Tether your unjailbroken iPhone to your desktop computer via USB for free*! This was inspired by iProxy, but I always had trouble getting the damn ad-hoc wifi network to work reliably.
Right now this is mainly proof-of-concept... but it works! It will let you create a SOCKS proxy running on your iPhone and mirror the socket to your local machine over USB via usbmuxd.
$ git clone git@github.com:chrisballinger/Tether-iOS.git
$ cd Tether-iOS
$ git submodule update --init --recursive
Open Tether.xcodeproj
and select the Tether
target and install it on your iPhone. This will start a SOCKS proxy on port 8123
on the phone, but be warned that you must keep the app in the foreground to accept new sockets. Currently the app is just a blank white screen. You can theoretically use any other SOCKS proxy app instead but I haven't tested this.
Now build the TetherMac
target and run it on your local machine. This will create a local listening socket on port 8000
that forwards everything to port 8123
on the phone over USB.
Open up Firefox and go to Preferences -> Advanced -> Network -> Manual Proxy Configuration. Important: make sure to delete the entries and ports for HTTP proxy, SSL proxy and FTP proxy or Firefox will use those instead of the SOCKS proxy settings. Enter 127.0.0.1
for SOCKS Host and 8000
for the port and make sure SOCKS v5 is selected.
Now go to about:config
in the address bar and change network.proxy.socks_remote_dns
to true
. This will make sure you resolve domain names over the SOCKS proxy instead of on your local machine.

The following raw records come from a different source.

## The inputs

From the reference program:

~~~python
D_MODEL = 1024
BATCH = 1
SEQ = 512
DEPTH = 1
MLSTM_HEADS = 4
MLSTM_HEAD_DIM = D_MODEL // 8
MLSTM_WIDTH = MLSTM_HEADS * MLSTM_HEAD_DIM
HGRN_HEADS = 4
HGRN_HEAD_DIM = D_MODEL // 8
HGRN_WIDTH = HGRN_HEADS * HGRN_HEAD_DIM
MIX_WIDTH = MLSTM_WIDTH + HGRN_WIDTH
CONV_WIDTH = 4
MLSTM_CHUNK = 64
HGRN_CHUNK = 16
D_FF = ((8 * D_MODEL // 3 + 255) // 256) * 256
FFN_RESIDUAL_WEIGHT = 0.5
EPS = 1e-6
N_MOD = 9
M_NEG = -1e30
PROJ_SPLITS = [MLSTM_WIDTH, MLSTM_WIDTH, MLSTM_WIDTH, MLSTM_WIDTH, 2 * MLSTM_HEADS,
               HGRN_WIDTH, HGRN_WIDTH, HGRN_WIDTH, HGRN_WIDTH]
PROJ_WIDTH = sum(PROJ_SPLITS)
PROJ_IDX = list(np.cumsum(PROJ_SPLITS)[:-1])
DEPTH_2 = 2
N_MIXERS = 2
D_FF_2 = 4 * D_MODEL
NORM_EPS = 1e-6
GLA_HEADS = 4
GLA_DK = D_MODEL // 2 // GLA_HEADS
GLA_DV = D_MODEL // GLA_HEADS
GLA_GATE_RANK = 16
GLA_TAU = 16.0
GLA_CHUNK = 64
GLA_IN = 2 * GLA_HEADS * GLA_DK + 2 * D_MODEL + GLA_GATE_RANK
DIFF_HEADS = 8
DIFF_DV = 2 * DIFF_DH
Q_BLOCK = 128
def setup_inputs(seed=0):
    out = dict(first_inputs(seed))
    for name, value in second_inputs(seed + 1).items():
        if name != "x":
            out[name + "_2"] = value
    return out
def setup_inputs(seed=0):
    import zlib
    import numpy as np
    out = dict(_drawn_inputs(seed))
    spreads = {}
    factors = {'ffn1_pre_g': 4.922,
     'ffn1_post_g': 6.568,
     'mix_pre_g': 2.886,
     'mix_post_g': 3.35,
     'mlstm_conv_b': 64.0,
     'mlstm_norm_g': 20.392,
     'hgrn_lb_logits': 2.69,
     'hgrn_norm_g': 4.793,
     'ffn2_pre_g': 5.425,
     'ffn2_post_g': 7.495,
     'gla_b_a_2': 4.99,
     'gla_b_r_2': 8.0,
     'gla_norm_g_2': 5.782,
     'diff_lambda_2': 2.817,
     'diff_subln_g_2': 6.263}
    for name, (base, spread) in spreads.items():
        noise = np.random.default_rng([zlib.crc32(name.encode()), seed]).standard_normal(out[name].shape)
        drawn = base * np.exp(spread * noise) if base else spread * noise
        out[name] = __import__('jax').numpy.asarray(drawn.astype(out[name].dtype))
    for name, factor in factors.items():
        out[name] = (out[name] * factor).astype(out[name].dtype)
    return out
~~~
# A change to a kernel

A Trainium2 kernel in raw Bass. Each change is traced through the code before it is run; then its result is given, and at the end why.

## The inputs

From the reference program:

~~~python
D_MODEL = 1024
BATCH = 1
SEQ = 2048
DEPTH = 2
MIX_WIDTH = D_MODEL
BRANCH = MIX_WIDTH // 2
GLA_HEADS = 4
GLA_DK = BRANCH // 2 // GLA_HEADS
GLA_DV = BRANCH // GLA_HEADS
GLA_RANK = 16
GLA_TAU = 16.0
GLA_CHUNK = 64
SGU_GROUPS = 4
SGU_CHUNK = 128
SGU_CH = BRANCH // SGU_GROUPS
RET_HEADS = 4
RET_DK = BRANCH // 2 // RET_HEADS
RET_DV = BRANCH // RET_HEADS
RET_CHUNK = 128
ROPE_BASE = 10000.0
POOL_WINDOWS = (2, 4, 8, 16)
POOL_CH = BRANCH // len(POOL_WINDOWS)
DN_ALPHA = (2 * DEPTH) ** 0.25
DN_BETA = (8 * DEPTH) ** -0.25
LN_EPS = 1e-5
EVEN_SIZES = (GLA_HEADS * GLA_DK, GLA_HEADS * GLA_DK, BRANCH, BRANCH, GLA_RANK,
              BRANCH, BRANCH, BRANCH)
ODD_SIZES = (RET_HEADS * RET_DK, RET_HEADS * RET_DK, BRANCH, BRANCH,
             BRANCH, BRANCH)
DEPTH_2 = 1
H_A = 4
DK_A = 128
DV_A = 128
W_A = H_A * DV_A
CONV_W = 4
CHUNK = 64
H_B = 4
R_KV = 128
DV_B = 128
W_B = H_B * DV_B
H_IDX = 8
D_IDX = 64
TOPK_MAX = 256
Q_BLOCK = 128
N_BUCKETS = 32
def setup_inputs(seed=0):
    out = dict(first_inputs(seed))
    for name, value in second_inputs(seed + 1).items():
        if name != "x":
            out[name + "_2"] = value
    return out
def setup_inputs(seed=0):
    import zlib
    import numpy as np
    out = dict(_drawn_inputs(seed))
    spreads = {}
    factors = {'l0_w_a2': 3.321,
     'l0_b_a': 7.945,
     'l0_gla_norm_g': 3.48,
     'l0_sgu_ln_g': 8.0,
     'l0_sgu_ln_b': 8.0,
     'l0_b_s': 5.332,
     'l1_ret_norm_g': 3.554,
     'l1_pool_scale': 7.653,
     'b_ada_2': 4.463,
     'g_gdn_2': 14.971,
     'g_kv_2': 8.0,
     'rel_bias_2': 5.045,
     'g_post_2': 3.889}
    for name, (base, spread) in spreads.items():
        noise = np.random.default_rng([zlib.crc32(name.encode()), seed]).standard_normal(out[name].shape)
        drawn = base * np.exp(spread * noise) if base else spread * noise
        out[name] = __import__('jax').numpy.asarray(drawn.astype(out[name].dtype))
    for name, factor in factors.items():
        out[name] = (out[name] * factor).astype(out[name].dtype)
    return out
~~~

- Close Tether, TetherMac and Firefox.
- Open up the Tether iOS app and keep it in the foreground.
- Connect your iPhone to your computer with a USB cable.
- Open up TetherMac.
- Open up Firefox and double-check your proxy settings.
- The interface isn't very user friendly, so it would be nice to pretty it up a bit.
- In order to install the iOS app you need a $99/yr iOS Apple Developer account, or a friend with one willing to install it for you.
- It would be nice to also tether your iPhone to your iPad via MultipeerConnectivity framework but I heard it's pretty slow in practice.
- You must keep the iOS app in the foreground to accept new connections. Once a connection has been established you can background the app for short times without interrupting your active connections by pretending to be a VoIP app.
- Not all of your internet traffic can go over a SOCKS proxy. Possible solution to investigate is tun2socks. I made some progress porting it to Mac OS X.
- This shit leaks memory all over the place.
- ProxyKit - Objective-C SOCKS 5 / RFC 1928 proxy server and socket client libraries built upon GCDAsyncSocket.
- libusbmuxd - A client library to multiplex USB connections from and to iOS devices.